If what you are saying is that pterosaurs may have been able to move both
bipedally and quadrupedally, perhaps so (I have not studied their anatomy);
but although pterosaurs are remarkably consistent in many postcranial
features I find it hard to believe that (say) Anurognathus and
Quetzalcoatlus behaved in the same fashion (not to mention Pterodaustro).

But I am not entirely convinced by your frilled-lizard analogy.  Lizards
like this use bipedality for high-speed action, usually to escape predators.

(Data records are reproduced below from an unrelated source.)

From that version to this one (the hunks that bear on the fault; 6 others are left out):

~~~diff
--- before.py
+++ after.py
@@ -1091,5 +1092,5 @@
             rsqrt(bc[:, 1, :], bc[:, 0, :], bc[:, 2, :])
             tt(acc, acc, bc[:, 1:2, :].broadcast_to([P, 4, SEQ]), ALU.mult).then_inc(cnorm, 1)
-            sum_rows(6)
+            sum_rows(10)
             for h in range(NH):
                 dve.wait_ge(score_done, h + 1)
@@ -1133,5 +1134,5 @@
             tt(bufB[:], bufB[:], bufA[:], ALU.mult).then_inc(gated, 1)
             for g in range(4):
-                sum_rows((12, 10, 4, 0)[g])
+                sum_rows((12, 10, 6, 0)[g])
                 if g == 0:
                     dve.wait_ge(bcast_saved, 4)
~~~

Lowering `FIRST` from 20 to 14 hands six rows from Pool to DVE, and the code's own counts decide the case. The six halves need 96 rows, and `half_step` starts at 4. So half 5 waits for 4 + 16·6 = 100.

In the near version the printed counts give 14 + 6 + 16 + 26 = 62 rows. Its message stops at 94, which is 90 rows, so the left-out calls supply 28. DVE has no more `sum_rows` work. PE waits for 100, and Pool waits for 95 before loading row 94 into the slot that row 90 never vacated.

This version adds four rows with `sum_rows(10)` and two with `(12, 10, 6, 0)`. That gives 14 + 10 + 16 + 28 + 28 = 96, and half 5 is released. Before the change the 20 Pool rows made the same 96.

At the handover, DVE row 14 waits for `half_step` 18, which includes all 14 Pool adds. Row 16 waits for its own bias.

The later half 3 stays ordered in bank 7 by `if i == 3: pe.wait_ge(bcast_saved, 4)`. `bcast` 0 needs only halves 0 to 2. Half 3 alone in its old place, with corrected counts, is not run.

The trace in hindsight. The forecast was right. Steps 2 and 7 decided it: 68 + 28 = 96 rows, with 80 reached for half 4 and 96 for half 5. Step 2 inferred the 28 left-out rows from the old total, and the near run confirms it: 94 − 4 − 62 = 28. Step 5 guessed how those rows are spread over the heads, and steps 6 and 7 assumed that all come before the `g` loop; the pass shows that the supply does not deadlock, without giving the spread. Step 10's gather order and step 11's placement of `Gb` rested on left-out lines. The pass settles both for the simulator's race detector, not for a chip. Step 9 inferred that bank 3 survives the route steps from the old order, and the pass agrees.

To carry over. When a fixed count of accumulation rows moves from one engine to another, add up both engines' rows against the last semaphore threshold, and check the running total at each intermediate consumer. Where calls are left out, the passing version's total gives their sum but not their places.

But pterosaurs had no need to run from predators - they could fly (assuming
relatively easy takeoff), so why would they need high-speed ground
locomotion?  I assume no one is suggesting the existence of courser-like,
primarliy terrestrial bipedal pterosaurs.  If pterosaurs assumed bipedal
postures perhaps this had more to do (pure lay guesswork here) with either
display or assuming positions for takeoff and landing - both of which may
have had more to do with standing bipedally than running.

And I would still like to know how widely-accepted is the view that the
so-called "pterosaur" trackways were indeed made by pterosaurs.
--
Ronald I. Orenstein                           Phone: (905) 820-7886 (home)
International Wildlife Coalition              Fax/Modem: (905) 569-0116 (home)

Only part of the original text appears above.